### Assigned task
Repeat exactly the lines below that lie between the line with "# ... lines 54 to 57 left out" and the line with "# ... lines 149 to 267 left out", counting both of those lines as part of the answer.
********
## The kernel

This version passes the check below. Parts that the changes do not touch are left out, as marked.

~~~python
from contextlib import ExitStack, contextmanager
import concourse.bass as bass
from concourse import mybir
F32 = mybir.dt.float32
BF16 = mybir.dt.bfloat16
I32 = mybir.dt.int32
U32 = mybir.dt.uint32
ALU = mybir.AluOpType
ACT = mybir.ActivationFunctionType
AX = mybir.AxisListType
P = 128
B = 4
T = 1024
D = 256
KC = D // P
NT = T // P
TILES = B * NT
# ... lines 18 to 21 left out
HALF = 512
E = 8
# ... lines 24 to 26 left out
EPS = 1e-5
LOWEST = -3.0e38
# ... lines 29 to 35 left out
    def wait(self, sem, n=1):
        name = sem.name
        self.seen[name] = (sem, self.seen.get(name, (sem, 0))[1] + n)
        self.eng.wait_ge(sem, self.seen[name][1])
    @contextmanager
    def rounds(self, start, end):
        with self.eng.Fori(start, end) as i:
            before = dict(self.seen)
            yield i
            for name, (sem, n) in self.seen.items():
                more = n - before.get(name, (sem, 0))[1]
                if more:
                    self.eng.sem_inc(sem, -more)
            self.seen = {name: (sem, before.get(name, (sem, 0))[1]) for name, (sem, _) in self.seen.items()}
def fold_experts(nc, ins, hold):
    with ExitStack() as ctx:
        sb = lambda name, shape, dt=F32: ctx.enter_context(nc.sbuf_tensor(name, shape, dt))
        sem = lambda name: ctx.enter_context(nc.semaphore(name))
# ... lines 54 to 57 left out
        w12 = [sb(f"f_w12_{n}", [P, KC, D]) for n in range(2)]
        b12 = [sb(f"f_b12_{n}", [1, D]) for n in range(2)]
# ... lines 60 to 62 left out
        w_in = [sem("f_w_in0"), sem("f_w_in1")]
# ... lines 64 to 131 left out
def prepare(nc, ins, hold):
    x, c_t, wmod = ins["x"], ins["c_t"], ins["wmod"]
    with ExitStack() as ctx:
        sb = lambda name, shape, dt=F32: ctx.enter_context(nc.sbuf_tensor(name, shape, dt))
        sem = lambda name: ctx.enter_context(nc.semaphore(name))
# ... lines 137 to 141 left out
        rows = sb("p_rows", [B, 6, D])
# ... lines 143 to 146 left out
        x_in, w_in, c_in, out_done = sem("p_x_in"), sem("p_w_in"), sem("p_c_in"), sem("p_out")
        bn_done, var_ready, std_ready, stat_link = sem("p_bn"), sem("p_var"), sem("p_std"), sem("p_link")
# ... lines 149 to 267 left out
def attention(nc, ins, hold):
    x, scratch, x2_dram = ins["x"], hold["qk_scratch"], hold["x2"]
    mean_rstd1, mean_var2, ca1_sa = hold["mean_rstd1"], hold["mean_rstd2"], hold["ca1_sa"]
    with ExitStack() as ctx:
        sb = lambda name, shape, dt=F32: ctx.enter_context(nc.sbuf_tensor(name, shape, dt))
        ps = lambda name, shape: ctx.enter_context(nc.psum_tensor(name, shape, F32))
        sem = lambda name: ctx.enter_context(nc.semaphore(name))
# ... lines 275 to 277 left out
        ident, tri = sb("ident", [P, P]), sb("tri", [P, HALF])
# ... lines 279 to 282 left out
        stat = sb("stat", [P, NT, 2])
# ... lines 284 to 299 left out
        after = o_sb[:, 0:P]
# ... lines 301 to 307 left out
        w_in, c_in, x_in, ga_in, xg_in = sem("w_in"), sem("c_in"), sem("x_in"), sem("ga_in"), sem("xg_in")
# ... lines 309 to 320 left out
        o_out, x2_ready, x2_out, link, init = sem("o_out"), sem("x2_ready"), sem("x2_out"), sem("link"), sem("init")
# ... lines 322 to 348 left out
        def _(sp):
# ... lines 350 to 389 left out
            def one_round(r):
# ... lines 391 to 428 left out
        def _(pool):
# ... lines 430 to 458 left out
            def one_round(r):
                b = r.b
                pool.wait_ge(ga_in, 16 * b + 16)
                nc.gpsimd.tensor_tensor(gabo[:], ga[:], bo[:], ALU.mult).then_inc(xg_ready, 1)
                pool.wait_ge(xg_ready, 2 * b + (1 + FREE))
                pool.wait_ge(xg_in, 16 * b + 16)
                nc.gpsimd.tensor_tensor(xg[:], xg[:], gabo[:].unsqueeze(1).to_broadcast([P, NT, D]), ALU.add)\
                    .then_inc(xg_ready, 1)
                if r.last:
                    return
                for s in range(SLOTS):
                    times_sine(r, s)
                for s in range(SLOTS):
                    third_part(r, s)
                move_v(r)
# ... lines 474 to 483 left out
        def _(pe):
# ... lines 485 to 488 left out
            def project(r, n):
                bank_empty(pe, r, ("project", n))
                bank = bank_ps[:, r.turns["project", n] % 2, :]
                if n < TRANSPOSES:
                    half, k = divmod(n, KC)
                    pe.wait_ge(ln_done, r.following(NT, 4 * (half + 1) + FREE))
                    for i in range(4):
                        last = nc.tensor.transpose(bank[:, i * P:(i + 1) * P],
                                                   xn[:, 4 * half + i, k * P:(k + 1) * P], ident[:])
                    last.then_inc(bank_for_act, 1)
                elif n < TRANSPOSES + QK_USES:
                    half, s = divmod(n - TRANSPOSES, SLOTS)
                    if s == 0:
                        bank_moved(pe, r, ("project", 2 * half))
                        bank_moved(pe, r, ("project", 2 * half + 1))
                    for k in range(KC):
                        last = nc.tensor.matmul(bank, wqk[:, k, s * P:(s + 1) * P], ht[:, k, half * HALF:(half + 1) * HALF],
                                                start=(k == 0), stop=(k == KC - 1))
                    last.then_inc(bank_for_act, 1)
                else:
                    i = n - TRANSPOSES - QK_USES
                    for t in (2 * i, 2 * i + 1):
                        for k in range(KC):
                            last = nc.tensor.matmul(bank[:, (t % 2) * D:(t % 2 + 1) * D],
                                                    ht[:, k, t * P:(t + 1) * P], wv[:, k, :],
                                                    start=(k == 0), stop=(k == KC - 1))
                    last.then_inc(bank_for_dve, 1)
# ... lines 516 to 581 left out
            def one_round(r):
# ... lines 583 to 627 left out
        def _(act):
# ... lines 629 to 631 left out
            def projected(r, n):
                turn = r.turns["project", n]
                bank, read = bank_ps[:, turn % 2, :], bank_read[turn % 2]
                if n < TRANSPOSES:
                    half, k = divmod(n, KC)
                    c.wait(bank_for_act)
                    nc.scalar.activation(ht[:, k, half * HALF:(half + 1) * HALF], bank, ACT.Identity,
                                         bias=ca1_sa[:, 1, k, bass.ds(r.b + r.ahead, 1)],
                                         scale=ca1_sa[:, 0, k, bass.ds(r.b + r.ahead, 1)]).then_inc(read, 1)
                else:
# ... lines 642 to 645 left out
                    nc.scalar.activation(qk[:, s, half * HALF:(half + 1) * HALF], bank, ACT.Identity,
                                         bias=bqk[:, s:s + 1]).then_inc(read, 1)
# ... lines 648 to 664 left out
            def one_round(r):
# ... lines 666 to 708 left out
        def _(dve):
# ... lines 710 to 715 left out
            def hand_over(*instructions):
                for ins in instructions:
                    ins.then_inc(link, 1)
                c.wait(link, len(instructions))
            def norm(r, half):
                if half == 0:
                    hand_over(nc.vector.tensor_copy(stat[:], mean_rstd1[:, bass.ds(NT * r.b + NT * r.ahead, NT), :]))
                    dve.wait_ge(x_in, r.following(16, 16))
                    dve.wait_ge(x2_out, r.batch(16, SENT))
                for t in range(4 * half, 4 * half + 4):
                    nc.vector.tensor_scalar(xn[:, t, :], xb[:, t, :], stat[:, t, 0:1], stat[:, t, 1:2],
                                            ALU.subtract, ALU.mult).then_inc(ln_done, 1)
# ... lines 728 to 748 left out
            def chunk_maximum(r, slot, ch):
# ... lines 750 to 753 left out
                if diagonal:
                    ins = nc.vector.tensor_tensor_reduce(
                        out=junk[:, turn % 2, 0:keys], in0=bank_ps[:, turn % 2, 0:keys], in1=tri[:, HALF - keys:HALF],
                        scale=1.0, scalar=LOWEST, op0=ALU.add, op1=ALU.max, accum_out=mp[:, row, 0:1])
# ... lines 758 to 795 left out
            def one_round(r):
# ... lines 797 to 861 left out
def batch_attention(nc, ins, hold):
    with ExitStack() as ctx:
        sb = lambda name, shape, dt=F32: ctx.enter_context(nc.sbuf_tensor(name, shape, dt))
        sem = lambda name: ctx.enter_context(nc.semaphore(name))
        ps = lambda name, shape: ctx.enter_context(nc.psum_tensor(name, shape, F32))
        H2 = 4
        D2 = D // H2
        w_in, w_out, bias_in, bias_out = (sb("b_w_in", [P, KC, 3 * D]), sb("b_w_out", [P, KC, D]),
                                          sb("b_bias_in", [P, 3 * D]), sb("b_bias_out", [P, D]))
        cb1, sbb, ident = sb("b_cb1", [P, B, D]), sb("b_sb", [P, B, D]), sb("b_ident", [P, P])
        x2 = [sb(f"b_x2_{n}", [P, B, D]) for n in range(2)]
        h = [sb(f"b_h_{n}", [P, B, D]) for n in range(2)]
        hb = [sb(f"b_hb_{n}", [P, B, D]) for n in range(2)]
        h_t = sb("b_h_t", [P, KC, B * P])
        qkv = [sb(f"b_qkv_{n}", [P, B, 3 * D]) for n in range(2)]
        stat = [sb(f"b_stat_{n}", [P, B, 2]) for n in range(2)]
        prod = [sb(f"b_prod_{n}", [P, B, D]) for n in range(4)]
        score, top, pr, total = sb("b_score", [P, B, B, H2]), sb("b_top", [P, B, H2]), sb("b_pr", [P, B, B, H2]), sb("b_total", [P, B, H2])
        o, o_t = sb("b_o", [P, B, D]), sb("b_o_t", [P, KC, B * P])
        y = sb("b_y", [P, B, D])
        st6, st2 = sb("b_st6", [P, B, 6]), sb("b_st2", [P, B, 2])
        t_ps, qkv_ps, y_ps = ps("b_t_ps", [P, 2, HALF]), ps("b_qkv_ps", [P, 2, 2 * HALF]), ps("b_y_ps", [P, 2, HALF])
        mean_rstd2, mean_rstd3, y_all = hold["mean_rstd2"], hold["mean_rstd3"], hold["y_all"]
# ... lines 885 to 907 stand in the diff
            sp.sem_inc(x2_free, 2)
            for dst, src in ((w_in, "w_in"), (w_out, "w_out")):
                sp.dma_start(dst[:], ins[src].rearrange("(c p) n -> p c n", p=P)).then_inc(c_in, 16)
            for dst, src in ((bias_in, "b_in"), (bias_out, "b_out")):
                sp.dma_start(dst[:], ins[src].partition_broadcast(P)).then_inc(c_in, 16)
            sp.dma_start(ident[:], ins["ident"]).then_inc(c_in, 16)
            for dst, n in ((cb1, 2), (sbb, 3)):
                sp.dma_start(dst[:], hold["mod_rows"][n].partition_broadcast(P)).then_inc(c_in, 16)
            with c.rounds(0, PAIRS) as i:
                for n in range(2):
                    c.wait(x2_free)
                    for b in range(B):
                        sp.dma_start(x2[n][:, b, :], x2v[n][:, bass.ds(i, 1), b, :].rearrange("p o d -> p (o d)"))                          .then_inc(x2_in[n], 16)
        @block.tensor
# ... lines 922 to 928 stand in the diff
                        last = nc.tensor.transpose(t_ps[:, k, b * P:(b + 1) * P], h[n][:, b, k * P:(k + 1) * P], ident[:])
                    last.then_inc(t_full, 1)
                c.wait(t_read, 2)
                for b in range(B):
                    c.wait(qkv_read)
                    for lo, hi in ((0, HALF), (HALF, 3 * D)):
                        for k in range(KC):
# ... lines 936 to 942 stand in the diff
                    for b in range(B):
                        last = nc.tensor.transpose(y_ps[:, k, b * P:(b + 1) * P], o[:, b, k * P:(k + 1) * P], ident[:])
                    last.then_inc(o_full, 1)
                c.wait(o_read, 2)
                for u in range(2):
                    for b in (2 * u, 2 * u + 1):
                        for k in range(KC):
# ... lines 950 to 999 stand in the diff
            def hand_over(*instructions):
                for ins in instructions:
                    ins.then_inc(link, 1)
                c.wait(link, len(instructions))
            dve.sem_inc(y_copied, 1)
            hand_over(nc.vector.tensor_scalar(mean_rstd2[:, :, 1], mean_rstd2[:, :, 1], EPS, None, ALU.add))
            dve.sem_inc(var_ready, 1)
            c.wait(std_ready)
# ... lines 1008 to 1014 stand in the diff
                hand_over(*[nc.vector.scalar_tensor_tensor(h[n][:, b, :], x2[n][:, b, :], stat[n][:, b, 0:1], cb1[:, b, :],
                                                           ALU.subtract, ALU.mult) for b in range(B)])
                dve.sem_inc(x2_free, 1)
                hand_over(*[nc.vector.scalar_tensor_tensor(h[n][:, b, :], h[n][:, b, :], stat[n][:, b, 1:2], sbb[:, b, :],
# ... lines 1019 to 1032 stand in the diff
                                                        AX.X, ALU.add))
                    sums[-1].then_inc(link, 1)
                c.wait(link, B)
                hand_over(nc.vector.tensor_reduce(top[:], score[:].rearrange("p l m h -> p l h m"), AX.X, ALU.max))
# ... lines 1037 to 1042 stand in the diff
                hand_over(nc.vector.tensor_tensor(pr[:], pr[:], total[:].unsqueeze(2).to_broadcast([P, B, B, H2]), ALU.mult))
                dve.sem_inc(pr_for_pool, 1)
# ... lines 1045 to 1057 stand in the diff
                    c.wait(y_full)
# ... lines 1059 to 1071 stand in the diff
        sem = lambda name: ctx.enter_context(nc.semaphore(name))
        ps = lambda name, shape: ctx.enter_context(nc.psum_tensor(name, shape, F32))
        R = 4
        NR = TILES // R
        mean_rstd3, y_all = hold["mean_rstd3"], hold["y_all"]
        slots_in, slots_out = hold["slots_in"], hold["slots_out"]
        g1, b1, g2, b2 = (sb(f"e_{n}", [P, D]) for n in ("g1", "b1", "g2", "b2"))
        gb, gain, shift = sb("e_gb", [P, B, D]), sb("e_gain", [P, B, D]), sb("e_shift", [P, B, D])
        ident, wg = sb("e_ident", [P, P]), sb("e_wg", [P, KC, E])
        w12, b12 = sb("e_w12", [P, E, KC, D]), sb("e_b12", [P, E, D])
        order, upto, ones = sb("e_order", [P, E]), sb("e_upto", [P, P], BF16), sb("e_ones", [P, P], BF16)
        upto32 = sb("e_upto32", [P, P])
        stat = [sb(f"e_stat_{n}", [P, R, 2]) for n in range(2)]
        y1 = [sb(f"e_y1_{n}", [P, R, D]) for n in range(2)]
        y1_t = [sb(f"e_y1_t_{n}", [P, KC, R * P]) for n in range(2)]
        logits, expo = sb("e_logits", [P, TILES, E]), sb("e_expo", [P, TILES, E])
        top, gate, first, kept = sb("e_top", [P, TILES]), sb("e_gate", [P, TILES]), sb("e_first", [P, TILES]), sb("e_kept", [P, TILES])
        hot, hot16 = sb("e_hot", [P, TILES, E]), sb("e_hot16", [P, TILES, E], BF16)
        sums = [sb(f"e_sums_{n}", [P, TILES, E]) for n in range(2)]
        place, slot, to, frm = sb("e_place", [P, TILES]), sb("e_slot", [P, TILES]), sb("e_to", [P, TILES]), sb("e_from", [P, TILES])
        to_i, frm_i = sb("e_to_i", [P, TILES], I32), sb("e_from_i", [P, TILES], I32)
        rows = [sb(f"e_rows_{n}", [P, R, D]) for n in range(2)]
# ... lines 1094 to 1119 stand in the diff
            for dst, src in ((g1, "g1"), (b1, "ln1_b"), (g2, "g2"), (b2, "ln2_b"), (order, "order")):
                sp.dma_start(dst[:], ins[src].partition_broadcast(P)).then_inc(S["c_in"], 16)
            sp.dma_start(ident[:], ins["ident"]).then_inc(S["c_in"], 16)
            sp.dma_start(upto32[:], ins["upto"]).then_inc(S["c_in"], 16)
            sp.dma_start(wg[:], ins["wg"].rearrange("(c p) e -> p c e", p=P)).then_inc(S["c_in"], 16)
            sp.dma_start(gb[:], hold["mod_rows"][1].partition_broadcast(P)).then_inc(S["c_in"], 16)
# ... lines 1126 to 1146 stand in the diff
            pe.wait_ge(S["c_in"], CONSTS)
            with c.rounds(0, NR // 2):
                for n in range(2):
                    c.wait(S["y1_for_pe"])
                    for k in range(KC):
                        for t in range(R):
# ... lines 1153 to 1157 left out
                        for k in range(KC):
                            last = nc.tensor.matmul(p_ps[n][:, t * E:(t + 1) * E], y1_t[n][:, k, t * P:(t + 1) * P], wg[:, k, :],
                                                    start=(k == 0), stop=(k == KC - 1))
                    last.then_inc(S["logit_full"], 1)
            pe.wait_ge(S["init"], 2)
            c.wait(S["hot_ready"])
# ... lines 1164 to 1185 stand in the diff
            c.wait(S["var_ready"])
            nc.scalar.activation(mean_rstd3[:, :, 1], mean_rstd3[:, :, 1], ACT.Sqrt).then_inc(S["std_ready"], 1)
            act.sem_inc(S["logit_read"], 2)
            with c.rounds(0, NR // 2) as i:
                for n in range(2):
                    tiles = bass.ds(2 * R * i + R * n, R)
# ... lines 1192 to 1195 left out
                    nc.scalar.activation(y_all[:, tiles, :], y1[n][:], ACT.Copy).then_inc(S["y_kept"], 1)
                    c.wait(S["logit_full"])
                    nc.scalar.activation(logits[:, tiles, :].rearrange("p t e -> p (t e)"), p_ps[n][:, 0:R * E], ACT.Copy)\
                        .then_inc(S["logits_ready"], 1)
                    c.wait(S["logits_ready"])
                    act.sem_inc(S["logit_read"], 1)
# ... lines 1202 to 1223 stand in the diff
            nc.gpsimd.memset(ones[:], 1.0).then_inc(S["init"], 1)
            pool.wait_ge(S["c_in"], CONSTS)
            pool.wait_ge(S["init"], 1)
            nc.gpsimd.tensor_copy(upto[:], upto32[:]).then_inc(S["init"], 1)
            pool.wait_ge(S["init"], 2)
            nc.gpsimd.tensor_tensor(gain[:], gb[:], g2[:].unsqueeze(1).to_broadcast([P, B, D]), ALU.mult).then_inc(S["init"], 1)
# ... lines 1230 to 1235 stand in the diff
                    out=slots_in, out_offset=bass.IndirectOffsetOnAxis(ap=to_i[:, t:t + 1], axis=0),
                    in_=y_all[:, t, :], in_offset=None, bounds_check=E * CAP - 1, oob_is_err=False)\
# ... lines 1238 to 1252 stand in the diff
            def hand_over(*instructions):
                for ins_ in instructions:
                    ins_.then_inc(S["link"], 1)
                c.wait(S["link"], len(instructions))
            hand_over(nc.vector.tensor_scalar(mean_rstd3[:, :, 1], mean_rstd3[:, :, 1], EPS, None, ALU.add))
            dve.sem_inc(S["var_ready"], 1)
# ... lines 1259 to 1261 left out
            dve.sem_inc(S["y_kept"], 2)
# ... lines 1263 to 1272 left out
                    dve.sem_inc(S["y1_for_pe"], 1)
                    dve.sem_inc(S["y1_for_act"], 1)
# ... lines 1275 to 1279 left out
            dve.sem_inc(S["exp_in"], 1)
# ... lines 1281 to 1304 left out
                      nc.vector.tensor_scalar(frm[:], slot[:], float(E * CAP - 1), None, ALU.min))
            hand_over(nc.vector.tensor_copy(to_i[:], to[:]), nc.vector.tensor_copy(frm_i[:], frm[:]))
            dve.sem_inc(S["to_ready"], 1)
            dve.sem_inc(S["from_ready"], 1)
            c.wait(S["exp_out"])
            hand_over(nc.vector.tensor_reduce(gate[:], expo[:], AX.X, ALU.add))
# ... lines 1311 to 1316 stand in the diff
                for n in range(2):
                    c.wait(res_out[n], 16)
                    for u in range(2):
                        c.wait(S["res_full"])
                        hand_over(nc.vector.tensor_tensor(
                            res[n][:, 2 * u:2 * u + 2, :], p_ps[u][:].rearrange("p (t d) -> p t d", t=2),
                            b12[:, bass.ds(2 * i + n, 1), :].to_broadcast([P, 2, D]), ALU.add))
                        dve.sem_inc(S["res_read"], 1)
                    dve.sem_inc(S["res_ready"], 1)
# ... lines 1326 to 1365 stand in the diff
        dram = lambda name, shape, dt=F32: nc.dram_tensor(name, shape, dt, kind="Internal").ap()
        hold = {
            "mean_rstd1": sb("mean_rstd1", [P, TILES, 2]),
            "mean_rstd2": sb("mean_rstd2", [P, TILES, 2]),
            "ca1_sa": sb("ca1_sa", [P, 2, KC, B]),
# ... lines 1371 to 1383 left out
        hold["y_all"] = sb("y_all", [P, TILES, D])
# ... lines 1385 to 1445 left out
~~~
********
### Worked solution
# ... lines 54 to 57 left out
        w12 = [sb(f"f_w12_{n}", [P, KC, D]) for n in range(2)]
        b12 = [sb(f"f_b12_{n}", [1, D]) for n in range(2)]
# ... lines 60 to 62 left out
        w_in = [sem("f_w_in0"), sem("f_w_in1")]
# ... lines 64 to 131 left out
def prepare(nc, ins, hold):
    x, c_t, wmod = ins["x"], ins["c_t"], ins["wmod"]
    with ExitStack() as ctx:
        sb = lambda name, shape, dt=F32: ctx.enter_context(nc.sbuf_tensor(name, shape, dt))
        sem = lambda name: ctx.enter_context(nc.semaphore(name))
# ... lines 137 to 141 left out
        rows = sb("p_rows", [B, 6, D])
# ... lines 143 to 146 left out
        x_in, w_in, c_in, out_done = sem("p_x_in"), sem("p_w_in"), sem("p_c_in"), sem("p_out")
        bn_done, var_ready, std_ready, stat_link = sem("p_bn"), sem("p_var"), sem("p_std"), sem("p_link")
# ... lines 149 to 267 left out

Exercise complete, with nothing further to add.